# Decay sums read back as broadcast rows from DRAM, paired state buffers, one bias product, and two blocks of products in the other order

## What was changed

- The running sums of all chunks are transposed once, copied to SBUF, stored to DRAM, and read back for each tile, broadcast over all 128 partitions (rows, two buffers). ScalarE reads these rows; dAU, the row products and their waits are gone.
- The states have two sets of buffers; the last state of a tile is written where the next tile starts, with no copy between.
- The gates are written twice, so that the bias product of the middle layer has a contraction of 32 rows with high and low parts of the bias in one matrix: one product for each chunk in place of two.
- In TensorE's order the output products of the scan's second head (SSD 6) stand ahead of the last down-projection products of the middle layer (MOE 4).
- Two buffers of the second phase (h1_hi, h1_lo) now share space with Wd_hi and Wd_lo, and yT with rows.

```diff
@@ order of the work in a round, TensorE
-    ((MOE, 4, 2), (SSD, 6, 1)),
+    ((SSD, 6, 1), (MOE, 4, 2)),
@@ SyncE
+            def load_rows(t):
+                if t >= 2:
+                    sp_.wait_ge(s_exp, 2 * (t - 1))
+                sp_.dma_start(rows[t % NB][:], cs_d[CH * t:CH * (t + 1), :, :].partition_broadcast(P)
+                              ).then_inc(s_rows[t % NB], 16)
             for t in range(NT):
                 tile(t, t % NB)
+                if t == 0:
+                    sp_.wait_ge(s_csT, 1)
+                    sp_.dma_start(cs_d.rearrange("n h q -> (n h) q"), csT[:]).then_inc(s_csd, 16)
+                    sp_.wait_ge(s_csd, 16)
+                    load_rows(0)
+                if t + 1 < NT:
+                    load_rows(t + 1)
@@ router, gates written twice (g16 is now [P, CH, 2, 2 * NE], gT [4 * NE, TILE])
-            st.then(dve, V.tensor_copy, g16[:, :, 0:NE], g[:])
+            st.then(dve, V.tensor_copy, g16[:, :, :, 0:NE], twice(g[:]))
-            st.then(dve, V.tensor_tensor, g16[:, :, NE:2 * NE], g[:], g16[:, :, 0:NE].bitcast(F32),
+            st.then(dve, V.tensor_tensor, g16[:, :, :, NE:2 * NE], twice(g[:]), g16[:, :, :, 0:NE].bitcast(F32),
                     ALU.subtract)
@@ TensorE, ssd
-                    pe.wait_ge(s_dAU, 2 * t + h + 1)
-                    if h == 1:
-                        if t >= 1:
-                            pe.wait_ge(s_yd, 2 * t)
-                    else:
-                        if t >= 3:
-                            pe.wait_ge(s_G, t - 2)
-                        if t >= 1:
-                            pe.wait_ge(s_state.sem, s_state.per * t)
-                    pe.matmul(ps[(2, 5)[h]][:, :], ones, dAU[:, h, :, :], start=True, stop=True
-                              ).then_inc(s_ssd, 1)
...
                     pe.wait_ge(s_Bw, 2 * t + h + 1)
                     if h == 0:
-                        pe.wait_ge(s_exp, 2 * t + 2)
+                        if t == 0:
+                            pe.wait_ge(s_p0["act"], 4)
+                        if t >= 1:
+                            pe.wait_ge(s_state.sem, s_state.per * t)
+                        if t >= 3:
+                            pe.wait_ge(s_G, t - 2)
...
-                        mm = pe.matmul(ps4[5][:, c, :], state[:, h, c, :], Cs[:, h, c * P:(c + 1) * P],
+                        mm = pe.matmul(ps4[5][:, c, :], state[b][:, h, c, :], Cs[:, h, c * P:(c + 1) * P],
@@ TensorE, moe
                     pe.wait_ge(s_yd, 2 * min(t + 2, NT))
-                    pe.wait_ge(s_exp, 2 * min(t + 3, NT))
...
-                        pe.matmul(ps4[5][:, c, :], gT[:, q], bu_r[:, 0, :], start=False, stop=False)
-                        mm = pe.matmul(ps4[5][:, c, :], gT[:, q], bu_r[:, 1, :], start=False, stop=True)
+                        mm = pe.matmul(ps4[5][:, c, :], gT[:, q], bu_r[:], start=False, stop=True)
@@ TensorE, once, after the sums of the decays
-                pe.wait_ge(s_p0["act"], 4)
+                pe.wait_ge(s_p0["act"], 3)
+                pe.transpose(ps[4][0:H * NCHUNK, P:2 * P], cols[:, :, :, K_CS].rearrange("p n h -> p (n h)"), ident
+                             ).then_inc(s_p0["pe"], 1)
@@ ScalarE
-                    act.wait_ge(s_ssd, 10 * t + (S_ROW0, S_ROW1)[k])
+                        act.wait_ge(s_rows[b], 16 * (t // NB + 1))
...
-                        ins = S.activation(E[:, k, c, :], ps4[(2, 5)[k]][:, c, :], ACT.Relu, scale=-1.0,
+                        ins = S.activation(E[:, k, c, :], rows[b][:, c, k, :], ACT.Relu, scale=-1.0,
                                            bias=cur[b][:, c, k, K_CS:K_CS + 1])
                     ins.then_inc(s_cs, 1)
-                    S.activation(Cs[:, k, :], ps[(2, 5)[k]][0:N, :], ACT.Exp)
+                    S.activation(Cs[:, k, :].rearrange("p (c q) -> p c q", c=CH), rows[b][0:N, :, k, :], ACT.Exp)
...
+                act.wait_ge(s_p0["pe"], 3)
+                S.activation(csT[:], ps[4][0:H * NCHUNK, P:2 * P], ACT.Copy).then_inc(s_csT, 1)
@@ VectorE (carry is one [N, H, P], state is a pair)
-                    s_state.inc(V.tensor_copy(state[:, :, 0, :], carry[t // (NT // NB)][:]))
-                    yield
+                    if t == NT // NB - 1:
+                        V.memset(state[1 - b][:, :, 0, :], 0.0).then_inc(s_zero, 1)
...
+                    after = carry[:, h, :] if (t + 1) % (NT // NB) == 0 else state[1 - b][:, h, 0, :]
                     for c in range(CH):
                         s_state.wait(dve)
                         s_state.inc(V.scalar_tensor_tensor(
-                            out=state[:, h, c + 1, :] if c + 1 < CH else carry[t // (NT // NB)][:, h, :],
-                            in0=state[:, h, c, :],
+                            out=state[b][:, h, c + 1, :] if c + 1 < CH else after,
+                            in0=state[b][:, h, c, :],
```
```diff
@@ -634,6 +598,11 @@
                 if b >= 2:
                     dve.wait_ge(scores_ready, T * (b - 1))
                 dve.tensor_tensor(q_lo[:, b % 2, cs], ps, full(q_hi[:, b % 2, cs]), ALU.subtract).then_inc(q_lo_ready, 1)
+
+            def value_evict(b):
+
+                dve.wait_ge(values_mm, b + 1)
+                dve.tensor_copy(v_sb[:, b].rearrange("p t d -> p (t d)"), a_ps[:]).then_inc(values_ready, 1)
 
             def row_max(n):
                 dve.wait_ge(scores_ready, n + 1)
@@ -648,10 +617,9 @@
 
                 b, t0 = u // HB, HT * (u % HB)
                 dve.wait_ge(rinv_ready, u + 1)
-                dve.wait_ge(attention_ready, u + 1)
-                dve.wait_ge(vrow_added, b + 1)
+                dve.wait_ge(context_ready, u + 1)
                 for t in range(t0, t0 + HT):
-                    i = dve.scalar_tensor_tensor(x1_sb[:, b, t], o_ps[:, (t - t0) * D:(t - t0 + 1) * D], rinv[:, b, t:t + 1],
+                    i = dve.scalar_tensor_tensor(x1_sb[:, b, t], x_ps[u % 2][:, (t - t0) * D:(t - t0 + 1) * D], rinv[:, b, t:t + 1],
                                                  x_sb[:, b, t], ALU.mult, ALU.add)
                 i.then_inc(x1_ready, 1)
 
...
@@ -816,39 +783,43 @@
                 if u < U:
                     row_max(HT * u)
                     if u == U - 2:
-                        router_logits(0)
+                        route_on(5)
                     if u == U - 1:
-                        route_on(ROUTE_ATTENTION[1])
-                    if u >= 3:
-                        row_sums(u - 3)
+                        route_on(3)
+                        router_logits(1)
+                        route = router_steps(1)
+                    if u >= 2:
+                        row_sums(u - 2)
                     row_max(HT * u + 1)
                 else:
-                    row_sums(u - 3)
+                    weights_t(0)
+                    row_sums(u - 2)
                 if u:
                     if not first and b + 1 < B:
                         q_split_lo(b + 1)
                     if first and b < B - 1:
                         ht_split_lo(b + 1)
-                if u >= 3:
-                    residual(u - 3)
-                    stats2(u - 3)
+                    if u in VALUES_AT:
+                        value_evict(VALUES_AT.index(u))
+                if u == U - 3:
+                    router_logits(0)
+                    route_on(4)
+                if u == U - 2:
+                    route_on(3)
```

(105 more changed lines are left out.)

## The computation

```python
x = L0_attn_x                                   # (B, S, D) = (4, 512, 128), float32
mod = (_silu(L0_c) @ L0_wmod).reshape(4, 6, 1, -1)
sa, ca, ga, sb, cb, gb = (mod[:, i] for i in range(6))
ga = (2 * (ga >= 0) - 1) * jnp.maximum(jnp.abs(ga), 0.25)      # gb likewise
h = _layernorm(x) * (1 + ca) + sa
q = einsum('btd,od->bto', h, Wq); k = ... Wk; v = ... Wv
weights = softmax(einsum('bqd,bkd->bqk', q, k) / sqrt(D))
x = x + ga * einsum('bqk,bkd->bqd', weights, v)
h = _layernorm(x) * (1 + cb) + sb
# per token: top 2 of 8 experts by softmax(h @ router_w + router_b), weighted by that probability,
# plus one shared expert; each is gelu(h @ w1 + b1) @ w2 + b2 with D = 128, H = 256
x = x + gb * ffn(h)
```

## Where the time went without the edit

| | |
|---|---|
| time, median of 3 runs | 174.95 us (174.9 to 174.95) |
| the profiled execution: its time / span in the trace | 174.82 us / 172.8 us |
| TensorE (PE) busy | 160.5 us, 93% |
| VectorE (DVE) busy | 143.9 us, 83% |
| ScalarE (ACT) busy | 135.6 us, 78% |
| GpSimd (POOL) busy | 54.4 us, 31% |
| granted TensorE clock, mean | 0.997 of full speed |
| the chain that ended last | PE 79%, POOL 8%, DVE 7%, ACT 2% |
########
REQUIRED ACTION:
When a line in the data above contains the string "TensorE", copy that line.

FINAL ANSWER:
- In TensorE's order the output products of the scan's second head (SSD 6) stand ahead of the last down-projection products of the middle layer (MOE 4).
@@ order of the work in a round, TensorE
@@ TensorE, ssd
@@ TensorE, moe
@@ TensorE, once, after the sums of the decays
| TensorE (PE) busy | 160.5 us, 93% |
| granted TensorE clock, mean | 0.997 of full speed |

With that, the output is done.